By the time the race began, the two men were involved in two very different types of expeditions. For Amundsen, it was a pure competition to become the first person in history to reach the South Pole and so his team comprised world-class skiers and 52 sled dogs. For Scott however, there was the glory of the journey but also the goal of mapping a frozen world and the resulting scientific legacy.

Amundsen set off from a base camp at the Bay of Whales, on the ice-shelf itself, about 100km nearer to the Pole than Scott’s camp on Ross Island. Amundsen also set out significantly more depots in advance, and put them further south than Scott. As his sledges became lighter as supplies were consumed, he killed the excess dogs to feed the others (and his men).
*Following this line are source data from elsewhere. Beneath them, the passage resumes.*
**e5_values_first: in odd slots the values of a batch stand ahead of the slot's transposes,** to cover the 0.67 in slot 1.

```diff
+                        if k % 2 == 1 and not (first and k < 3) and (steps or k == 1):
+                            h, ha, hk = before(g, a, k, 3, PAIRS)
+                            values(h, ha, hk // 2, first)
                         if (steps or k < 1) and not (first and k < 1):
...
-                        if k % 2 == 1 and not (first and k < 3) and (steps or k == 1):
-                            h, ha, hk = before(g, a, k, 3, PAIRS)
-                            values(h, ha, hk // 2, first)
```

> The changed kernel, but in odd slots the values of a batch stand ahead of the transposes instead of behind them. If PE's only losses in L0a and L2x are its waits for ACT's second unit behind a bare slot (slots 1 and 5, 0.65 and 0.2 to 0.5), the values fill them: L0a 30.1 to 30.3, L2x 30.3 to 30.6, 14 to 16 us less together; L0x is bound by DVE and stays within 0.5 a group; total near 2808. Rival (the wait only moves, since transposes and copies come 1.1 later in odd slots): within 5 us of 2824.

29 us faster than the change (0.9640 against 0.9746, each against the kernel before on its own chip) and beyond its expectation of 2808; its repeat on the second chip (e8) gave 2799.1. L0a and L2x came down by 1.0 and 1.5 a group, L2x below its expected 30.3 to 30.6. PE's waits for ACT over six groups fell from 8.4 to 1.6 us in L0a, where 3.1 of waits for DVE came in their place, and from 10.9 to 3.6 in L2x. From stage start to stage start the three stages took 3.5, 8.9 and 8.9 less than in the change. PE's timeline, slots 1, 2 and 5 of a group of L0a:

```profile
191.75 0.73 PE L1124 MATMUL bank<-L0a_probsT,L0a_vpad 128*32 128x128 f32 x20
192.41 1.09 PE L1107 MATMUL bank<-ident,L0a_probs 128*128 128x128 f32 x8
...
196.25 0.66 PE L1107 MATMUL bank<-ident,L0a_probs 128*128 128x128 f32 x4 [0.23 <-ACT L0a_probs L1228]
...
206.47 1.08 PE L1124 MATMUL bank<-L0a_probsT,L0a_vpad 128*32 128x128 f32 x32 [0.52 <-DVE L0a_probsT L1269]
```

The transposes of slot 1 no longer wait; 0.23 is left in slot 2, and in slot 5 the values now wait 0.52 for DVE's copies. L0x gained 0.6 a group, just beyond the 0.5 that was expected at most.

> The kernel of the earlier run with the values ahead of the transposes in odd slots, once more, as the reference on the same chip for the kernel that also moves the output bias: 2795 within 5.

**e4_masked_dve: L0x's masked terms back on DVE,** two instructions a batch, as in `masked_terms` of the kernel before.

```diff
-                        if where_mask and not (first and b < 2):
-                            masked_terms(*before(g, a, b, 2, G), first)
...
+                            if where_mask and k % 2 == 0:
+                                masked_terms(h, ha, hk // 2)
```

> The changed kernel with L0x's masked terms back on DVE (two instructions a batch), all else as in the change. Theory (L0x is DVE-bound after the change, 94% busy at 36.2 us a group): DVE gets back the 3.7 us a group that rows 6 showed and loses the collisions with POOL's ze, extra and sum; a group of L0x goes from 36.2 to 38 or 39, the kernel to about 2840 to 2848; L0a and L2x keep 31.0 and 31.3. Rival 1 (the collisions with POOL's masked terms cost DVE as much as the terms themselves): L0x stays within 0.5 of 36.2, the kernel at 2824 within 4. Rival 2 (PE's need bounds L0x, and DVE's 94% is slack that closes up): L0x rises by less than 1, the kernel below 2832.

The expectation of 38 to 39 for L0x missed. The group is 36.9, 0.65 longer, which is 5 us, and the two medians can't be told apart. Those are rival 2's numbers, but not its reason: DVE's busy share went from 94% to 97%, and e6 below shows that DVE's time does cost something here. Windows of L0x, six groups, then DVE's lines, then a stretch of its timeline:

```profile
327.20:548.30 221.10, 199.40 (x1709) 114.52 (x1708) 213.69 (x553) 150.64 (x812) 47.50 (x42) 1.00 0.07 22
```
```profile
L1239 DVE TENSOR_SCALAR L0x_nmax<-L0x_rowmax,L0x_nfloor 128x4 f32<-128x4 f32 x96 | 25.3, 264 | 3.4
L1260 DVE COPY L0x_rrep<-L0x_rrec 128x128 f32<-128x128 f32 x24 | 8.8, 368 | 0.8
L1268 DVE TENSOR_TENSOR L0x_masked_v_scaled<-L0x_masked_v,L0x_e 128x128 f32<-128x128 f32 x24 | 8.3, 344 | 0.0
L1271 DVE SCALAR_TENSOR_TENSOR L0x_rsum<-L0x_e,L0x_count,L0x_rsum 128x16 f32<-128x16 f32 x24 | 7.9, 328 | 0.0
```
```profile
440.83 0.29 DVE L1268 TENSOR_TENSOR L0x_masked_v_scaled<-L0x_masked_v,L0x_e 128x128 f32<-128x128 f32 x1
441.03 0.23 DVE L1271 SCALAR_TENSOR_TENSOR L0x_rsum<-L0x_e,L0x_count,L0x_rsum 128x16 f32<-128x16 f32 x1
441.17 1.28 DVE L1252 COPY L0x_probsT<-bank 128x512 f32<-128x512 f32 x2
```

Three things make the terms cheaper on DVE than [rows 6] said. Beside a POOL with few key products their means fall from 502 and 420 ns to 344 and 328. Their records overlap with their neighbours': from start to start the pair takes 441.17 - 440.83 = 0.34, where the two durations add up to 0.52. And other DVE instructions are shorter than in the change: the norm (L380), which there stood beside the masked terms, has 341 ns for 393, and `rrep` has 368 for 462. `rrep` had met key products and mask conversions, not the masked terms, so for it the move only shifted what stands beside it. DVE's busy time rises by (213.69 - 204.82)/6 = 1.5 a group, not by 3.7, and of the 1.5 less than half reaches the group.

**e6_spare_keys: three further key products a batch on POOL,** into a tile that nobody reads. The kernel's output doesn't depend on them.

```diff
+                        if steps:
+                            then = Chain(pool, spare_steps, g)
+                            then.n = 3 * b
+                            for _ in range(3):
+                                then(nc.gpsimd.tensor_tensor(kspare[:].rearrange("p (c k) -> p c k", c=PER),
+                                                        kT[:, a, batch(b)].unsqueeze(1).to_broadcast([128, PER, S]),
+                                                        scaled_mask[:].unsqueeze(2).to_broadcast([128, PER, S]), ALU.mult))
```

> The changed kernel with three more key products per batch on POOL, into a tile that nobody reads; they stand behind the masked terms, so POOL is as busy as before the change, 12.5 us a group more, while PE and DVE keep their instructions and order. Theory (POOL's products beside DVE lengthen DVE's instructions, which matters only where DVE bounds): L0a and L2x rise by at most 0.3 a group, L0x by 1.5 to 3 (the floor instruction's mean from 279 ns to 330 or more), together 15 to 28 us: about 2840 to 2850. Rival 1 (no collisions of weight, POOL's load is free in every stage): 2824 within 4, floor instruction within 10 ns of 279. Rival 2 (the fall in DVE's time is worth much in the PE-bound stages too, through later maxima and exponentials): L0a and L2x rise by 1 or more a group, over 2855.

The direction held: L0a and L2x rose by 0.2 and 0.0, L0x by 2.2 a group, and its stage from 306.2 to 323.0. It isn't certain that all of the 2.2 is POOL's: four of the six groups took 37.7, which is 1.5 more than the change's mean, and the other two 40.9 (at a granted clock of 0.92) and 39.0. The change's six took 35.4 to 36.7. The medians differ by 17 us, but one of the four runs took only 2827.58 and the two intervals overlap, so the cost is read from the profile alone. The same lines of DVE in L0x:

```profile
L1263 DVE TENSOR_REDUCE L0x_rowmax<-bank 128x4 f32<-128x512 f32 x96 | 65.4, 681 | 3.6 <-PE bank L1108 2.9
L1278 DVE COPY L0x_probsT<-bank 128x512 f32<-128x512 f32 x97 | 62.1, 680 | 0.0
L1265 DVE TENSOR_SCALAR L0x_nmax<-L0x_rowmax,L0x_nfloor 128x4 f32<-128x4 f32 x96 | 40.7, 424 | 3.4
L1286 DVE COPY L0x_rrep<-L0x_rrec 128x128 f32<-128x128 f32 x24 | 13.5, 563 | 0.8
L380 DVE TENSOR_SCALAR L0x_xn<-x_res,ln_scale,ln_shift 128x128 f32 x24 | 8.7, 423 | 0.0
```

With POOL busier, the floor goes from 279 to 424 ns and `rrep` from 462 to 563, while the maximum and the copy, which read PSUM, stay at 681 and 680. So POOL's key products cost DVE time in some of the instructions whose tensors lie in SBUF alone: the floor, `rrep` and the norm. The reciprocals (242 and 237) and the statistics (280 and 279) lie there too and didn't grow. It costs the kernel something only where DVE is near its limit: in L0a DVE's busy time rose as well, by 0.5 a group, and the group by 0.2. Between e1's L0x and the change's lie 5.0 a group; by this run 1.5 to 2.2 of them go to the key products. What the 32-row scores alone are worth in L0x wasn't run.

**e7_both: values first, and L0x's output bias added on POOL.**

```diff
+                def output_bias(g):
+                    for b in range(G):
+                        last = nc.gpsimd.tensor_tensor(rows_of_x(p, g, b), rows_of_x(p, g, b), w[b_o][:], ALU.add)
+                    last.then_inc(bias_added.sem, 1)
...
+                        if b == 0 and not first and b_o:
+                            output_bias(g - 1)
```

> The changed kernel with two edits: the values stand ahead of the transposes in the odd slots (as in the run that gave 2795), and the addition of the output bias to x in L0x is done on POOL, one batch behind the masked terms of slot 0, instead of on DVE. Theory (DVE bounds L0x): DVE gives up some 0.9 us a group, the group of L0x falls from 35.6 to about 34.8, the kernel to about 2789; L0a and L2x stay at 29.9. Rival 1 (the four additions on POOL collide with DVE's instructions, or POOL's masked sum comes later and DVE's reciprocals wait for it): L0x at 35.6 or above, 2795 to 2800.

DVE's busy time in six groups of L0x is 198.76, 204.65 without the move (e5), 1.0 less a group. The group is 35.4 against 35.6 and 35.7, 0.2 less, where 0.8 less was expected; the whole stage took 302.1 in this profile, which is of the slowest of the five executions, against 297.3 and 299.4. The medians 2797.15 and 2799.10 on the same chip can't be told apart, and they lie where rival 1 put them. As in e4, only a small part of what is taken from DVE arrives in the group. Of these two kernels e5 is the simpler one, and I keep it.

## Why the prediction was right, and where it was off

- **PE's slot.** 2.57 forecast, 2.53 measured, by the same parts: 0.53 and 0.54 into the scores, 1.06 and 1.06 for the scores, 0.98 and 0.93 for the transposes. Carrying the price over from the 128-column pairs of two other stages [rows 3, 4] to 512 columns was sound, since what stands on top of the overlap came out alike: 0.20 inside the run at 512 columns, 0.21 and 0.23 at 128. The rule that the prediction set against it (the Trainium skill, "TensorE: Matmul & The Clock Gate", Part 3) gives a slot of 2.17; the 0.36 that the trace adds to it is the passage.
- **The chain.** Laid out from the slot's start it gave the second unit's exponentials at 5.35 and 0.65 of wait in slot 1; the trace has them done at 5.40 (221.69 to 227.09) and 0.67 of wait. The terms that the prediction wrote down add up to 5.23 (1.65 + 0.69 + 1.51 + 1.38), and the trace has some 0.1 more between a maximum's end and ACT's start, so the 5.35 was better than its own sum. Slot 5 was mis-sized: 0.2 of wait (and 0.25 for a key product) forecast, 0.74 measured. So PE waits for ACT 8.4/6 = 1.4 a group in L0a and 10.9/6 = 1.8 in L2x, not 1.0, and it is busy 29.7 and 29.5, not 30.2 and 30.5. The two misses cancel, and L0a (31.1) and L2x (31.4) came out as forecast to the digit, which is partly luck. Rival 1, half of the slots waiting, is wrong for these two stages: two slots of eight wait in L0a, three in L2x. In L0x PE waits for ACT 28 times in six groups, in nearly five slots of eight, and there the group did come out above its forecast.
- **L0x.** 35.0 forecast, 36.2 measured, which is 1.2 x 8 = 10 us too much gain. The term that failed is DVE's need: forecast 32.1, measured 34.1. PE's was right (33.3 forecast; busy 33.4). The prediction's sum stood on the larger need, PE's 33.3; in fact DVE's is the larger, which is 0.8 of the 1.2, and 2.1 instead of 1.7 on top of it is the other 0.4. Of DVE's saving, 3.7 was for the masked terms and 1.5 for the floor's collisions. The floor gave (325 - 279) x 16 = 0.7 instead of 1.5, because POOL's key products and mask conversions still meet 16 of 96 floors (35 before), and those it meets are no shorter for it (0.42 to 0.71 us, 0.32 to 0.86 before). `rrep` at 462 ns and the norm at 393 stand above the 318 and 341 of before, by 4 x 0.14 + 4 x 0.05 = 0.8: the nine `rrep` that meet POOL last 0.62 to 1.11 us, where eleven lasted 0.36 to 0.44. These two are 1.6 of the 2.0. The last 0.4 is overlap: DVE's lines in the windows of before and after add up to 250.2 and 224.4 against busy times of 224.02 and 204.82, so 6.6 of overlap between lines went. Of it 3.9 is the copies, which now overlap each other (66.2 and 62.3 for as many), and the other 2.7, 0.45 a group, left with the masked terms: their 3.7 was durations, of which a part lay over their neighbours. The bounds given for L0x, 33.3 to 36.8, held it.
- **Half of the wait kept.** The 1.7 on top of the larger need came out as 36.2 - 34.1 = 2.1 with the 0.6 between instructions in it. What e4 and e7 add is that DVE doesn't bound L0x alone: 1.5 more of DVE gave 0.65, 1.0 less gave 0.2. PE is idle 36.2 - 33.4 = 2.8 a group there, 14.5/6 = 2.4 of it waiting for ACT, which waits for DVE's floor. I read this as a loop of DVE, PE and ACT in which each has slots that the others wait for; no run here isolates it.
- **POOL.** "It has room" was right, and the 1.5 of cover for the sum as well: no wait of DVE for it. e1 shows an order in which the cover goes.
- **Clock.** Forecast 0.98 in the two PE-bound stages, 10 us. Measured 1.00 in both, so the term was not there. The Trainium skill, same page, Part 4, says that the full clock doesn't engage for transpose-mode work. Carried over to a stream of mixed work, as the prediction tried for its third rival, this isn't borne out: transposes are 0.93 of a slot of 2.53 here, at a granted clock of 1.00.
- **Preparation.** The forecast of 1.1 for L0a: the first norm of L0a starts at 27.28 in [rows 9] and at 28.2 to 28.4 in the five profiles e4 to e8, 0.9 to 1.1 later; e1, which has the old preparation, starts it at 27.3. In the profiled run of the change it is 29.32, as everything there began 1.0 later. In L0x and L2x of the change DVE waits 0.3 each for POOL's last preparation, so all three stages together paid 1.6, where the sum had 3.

Peta and the SPCA would never have approved. The British, meanwhile, pulled the sledges themselves and Scott, who knew rather less about the proper use of skis or dogs, believed this was nobler behaviour than the kind of crass utilitarianism Amundsen would be demonstrating by being carried by (or eating) his dogs.

On 17 January 1912, Scott’s party reached their goal, only to learn Roald Amundsen’s party had beaten them to it over a month earlier. The Norwegian team had travelled nearly three times faster than Scott’s party who walked, man hauling all their gear behind them. Scott recorded this dreadful moment in his diary, “The Pole. Yes, but under very different circumstances from those expected,” after seeing the Norwegian flag. “Great God! This is an awful place and … to have laboured to it without the reward of priority.” There was nothing left to do but turn back to face the 1,500km return journey. Broken-hearted, perhaps Scott already sensed that they would not make it back. He wrote “All the day dreams must go … Now for the run home. I wonder if we can do it.” And another of his team wrote “I have never pulled so hard, or so nearly crushed my insides into my backbone.” Scott’s team was now burning up over 7,000 calories a day and their food rations were much too meagre to replace the tissue depletion of their exertions.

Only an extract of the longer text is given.